The French Cour de
cassation, France’s highest judiciary court,
held on November 16 that a corporation cannot have moral rights over a
work, even if it had commissioned the work or if the work was created by one of
its employees.
Article
L. 111-1 of the French intellectual property Code (CPI) gives authors both patrimonial
and moral rights. Moral
rights, which are perpetual, inalienable and imprescriptible, are the right
of respect for the author’s name and status, and the right of the respect of
the integrity of the work.
In this case, an advertising agency, which rights now belongs
to the Maetva corporation, had
commissioned a corporation, G. studio,
to take photographs of watches to illustrate a catalog published by the Pierre L. corporation, a watchmaker.
The Pierre L.corporation
used these photographs a year later for a new advertising campaign, which was
featured on bus stops, magazines and online. G. studio found this new use to be infringing, as it claimed that
it had only sold the rights in the photographs for their use in the catalog. G. studio sued the Pierre L. corporation for copyright infringement and Pierre L. called Maetva into the proceedings.
As you can see, no physical person is part of the procedure,
only corporations. The issue of which corporation owned the patrimonial rights
of the photographs was debated in the lower courts, and the Court of appeals
found that they belonged to G. studio,
as did thus, necessarily, the moral rights
The Cour de cassation
refused to rule on the issue of patrimonial rights, arguing that reviewing them
would impinge on the exclusive rights of the lower courts to estimate the
amount of prejudice. However, it ruled on the issue of moral rights ownership.
For the Court, the author, if the author is a physical person, enjoys an
inalienable right to respect for his name, his quality and his work. Therefore,
even if the author created the work as part of an employment contract, “neither the existence of a contract of
employment nor ownership of the material support of the work are likely to
confer on the corporation employing the author the enjoyment of that right.”
The Cour de cassation did not send
the case back to the Court of appeals for remand, as there is no need to
estimate the amount in damages for violation of the moral rights, as these
rights simply do not belong to G. studio.
Corporations cannot own the moral rights of a work under
French law, even if they commissioned it, even if the work was created by an
employee, and even if they own the patrimonial rights. The moral rights to the
photographs at stake belong to the physical person who took them: whoever she
is, she was not a party to this lawsuit. For the sake of this discussion, let’s
add that if is true that the photographs were used without mentioning her name,
she would have the right to sue Pierre L.

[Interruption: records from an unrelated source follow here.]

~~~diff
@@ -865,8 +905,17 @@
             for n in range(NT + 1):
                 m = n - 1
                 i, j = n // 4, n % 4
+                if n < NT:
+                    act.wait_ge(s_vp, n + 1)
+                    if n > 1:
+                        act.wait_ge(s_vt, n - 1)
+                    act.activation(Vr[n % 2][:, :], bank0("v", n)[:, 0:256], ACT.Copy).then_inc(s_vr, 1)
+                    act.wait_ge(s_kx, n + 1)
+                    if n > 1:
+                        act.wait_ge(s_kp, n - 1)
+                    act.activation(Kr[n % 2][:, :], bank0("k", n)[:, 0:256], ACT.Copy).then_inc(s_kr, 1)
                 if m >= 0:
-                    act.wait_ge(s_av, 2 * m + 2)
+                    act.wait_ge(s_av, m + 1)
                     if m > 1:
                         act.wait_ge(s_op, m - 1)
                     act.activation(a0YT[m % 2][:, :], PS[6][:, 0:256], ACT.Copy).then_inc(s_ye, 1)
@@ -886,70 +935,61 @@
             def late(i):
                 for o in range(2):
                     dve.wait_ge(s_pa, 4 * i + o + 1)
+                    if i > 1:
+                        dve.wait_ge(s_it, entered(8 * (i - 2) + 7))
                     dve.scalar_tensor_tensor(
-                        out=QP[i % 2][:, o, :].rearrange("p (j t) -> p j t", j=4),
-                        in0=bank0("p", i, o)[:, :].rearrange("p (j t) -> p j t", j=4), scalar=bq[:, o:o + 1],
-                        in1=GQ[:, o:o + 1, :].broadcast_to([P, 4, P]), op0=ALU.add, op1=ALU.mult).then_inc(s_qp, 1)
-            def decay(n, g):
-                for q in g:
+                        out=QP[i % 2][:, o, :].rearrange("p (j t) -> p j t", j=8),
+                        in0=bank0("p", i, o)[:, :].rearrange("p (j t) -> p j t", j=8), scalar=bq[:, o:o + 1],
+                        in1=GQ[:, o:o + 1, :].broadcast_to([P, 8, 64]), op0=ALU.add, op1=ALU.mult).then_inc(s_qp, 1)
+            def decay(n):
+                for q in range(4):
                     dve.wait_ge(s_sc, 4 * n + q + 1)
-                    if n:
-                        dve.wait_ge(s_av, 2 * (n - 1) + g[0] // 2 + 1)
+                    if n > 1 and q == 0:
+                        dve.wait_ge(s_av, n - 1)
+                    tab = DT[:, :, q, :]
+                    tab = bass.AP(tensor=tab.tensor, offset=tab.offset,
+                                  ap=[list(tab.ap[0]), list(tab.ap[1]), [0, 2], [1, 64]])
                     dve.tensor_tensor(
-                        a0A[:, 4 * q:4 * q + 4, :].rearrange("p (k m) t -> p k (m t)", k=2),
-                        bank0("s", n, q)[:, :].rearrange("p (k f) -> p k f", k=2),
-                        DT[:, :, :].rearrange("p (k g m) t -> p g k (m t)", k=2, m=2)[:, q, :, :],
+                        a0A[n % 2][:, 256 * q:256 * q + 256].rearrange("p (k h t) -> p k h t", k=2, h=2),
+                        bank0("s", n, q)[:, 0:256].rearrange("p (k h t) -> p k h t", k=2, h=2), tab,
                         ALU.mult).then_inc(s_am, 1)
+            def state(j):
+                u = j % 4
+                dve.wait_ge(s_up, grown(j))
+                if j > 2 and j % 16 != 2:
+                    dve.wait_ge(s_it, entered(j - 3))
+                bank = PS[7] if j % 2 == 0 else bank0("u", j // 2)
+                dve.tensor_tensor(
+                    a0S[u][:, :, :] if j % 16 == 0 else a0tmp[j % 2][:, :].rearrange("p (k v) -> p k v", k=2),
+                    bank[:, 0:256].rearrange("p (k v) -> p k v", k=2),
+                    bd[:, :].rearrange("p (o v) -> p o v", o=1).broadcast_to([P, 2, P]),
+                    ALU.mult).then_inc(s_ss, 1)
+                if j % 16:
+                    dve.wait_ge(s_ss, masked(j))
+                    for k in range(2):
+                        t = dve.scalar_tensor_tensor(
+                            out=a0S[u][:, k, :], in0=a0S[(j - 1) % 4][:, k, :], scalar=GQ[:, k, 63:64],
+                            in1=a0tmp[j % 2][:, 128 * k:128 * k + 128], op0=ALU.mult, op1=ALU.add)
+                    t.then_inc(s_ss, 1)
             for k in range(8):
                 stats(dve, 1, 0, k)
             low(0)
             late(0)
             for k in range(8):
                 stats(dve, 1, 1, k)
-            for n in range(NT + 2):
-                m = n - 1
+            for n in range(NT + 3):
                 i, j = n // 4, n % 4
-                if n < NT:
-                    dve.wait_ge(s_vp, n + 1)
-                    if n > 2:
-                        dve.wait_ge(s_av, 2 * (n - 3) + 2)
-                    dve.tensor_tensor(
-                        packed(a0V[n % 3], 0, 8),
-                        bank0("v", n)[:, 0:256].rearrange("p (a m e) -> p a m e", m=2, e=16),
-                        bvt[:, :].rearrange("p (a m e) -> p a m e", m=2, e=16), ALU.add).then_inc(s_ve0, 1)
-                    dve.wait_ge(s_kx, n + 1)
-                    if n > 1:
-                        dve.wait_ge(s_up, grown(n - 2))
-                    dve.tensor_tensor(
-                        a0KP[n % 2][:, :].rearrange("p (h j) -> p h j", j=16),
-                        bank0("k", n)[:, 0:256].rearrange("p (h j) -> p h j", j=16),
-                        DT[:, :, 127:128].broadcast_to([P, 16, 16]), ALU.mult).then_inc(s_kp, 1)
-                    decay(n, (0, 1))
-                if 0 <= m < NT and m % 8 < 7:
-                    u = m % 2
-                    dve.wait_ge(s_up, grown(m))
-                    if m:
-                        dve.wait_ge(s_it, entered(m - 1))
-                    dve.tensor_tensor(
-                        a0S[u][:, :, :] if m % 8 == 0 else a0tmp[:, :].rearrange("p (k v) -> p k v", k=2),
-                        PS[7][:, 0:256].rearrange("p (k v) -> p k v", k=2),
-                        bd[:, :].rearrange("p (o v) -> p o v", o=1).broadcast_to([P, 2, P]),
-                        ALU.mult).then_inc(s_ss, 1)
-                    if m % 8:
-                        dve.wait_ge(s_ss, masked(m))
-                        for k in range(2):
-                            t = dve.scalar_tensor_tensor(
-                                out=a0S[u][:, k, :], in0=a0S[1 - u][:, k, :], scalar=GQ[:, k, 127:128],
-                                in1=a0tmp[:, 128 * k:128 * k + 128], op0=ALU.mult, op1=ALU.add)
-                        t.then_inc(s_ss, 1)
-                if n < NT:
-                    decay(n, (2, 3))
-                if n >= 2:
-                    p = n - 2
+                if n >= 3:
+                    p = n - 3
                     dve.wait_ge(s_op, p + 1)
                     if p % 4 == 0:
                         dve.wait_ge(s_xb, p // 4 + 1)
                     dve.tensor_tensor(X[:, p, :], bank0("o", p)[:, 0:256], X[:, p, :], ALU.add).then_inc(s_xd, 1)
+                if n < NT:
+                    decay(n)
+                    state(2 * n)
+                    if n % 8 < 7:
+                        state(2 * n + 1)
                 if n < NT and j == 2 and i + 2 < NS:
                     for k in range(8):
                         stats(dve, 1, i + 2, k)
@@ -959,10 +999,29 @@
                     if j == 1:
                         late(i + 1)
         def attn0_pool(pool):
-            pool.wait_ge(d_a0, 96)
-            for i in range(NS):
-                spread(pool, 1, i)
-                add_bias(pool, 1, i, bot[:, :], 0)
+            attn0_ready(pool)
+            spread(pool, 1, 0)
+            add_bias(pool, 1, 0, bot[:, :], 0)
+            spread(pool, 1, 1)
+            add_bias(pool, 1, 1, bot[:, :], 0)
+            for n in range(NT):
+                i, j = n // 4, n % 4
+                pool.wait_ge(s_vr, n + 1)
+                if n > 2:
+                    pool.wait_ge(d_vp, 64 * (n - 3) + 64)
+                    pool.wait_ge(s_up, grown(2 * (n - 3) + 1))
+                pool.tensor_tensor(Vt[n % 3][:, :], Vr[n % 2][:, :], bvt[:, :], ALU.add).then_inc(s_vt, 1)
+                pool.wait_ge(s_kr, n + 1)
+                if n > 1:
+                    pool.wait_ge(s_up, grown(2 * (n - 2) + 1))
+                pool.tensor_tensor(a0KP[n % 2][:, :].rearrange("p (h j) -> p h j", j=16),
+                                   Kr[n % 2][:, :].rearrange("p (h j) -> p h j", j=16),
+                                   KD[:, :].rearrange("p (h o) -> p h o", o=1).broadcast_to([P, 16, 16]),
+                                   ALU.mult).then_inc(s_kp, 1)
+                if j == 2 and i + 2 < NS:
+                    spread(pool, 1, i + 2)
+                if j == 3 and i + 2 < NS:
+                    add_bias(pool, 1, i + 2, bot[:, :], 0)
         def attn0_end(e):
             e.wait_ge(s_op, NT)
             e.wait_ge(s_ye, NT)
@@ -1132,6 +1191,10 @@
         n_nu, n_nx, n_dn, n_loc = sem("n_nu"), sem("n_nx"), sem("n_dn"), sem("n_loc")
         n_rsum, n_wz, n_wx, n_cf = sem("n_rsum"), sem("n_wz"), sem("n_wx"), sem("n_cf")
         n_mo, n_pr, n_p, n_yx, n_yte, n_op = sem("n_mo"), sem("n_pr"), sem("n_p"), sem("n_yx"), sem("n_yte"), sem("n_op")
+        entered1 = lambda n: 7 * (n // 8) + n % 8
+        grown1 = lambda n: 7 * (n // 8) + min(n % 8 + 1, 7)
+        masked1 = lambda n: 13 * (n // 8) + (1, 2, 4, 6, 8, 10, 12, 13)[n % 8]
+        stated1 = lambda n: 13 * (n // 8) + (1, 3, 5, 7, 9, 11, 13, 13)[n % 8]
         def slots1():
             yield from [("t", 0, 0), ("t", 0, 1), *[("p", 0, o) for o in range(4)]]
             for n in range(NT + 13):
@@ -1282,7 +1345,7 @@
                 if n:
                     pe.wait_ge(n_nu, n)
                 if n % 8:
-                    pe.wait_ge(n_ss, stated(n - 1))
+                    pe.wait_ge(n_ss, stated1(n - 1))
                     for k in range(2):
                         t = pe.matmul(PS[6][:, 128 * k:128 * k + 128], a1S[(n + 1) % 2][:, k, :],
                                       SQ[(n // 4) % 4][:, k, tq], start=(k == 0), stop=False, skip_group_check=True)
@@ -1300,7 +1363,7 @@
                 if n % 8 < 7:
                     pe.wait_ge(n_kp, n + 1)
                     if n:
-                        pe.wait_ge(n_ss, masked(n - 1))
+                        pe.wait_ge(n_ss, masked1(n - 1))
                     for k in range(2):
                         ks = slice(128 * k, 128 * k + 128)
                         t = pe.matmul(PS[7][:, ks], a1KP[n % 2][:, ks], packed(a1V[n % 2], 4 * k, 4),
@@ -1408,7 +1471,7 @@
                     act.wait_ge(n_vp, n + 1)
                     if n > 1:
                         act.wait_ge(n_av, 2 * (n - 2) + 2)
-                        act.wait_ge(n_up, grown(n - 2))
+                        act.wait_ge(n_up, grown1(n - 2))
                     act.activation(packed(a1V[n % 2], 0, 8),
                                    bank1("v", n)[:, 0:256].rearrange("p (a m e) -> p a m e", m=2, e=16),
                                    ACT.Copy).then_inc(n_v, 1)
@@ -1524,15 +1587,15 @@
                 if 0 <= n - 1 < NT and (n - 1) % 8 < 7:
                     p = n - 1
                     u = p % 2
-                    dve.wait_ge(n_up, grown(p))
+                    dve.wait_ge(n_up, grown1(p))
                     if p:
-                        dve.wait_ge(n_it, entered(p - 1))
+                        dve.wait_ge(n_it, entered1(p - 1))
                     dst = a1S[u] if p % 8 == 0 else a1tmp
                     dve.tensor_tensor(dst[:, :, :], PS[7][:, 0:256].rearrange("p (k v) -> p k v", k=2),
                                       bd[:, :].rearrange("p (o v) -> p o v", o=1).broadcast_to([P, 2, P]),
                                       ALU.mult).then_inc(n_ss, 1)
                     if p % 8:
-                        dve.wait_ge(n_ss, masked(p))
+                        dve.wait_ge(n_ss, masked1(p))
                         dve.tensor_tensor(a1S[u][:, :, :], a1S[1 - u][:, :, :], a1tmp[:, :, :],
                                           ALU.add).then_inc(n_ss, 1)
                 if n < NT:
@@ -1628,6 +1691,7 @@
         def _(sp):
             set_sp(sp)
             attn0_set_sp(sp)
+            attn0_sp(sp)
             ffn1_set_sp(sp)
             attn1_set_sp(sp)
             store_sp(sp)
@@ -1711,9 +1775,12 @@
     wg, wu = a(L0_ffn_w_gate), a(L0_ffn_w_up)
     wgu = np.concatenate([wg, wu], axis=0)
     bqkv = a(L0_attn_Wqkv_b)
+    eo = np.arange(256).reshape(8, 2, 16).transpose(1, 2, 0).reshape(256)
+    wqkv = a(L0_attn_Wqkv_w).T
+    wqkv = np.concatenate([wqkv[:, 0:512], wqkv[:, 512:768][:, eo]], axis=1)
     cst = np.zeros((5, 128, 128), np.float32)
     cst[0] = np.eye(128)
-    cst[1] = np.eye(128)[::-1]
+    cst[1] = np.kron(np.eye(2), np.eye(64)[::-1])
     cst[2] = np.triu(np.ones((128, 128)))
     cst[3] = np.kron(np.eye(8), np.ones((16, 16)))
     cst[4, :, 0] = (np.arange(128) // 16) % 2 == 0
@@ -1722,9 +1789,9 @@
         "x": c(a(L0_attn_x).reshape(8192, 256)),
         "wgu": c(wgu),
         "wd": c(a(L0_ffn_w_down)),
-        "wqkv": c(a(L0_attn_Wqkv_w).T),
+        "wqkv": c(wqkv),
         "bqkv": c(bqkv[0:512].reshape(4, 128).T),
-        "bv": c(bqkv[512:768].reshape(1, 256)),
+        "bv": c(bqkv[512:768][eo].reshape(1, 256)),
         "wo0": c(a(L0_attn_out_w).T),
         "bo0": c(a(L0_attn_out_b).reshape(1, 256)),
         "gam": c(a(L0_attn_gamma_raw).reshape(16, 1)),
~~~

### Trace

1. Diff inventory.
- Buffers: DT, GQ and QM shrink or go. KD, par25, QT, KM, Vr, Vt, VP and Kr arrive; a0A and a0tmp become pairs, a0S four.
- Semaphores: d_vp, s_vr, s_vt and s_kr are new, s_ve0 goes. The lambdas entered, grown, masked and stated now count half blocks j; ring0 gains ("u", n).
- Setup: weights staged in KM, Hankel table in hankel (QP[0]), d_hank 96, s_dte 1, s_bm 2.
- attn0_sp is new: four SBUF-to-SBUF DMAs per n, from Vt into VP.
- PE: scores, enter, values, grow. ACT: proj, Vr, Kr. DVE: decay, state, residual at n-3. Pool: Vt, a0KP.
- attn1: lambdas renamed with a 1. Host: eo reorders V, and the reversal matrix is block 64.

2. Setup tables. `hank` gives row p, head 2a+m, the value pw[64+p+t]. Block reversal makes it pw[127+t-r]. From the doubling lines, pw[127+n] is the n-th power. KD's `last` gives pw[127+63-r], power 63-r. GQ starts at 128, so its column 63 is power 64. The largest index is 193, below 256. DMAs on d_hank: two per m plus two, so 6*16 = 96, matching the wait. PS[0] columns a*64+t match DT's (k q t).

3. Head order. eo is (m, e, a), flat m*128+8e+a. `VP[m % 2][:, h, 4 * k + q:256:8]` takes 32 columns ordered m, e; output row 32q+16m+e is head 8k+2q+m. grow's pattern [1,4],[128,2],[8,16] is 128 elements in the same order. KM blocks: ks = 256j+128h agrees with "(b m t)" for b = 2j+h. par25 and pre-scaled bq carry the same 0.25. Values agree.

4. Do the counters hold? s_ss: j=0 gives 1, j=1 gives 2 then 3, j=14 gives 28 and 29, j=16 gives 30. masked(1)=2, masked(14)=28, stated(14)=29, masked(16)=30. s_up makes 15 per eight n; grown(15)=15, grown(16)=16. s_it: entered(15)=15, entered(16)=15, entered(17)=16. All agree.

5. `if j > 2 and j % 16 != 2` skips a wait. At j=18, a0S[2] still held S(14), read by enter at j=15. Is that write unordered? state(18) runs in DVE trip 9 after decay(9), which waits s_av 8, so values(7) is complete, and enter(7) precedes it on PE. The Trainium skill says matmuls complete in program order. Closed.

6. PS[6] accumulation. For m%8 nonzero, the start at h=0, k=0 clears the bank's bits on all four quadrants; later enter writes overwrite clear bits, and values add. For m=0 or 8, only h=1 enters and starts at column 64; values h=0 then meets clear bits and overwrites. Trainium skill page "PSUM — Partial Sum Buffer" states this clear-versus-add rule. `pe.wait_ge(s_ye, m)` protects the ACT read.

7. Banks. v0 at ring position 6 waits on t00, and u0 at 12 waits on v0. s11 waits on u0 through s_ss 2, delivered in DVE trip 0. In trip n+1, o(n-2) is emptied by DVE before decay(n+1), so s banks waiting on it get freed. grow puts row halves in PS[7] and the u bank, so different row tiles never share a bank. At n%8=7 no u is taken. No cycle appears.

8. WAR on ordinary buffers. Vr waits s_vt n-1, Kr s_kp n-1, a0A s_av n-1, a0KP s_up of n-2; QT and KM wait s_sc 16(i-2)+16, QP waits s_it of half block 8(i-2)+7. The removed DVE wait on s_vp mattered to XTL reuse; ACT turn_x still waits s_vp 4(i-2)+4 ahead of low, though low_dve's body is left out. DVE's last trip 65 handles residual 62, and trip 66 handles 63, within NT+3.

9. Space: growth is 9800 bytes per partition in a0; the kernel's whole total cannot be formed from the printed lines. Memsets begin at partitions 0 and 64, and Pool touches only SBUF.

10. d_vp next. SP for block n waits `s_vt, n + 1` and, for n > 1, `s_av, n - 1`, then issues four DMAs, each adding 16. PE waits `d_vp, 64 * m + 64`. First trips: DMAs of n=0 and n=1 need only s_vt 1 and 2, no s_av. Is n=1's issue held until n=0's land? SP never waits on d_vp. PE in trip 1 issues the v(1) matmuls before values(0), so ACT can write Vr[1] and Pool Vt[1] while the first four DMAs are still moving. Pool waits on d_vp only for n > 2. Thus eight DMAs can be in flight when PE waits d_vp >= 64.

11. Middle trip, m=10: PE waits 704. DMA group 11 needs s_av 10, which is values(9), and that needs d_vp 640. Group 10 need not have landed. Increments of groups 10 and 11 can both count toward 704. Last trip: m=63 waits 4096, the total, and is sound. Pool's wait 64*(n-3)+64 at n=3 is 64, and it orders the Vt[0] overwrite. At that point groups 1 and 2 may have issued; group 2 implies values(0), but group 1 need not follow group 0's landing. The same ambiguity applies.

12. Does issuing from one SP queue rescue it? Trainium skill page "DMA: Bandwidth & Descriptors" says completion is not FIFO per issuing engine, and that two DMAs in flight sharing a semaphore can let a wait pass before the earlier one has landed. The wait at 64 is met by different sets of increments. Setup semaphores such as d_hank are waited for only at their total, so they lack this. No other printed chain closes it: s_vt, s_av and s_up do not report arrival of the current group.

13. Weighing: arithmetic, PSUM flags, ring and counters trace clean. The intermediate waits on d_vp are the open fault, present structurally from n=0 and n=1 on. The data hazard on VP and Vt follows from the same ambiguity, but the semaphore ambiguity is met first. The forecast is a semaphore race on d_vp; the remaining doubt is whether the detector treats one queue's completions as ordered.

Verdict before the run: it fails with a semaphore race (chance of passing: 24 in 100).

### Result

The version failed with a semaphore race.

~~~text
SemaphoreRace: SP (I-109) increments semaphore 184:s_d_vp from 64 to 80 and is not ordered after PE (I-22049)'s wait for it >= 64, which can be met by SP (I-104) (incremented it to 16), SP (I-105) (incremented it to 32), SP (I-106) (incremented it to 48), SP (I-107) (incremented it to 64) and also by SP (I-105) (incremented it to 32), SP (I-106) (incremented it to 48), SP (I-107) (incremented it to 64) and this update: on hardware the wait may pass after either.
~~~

for failing to disclose her name, as this is a violation of her moral right to
paternity of a work.
Even if the photographer had signed a contract transferring
all her rights to the pictures, the contract could not have transferred her
moral rights, even if the contract would have explicitly, but illegally, mentioned
them as being ceded, because moral rights cannot be transferred under French
law.
This case should serve as a warning for corporations
acquiring the patrimonial rights of a work in a country which recognizes
perpetual and inalienable moral tights, such as France, that the physical
person who took the picture retains his moral rights forever. This is the case
even if the law of the contract is the law of a country which does not
recognize such rights, as in the U.S.; see for instance Paris Court of appeals,
February 1, 1989, (D. 1990. 52).
Image is courtesy of
Flickr user Flash Columbia under a CC BY-NC 2.0 license.
1 comment:
Hi Marie-Andrėe,
Thanks for the report on this case. I find it surprising that anyone in France should even raise the question of the transfer of moral rights since the law is very clear on the matter. I appreciate that this case was obviously about wider issue than just the moral rights, but since the actual author of the photographs does not appear to have been a party to the case, I wonder how on earth anyone thought they could argue this line on behalf of the defendant. It wouldn't even work as an argument under UK law where moral rights are treated much less reverentially. The CDPA gets round the 'problem' by effectively saying that where a work is made in the course of employment, neither the paternity nor the integrity right actually come into existence in the first place. (vide s 79(3) and s 82). Only when the author has been identified in the case of a work made in the course of employment can the integrity right be invoked and, as in France, this right belongs to the author not the employer.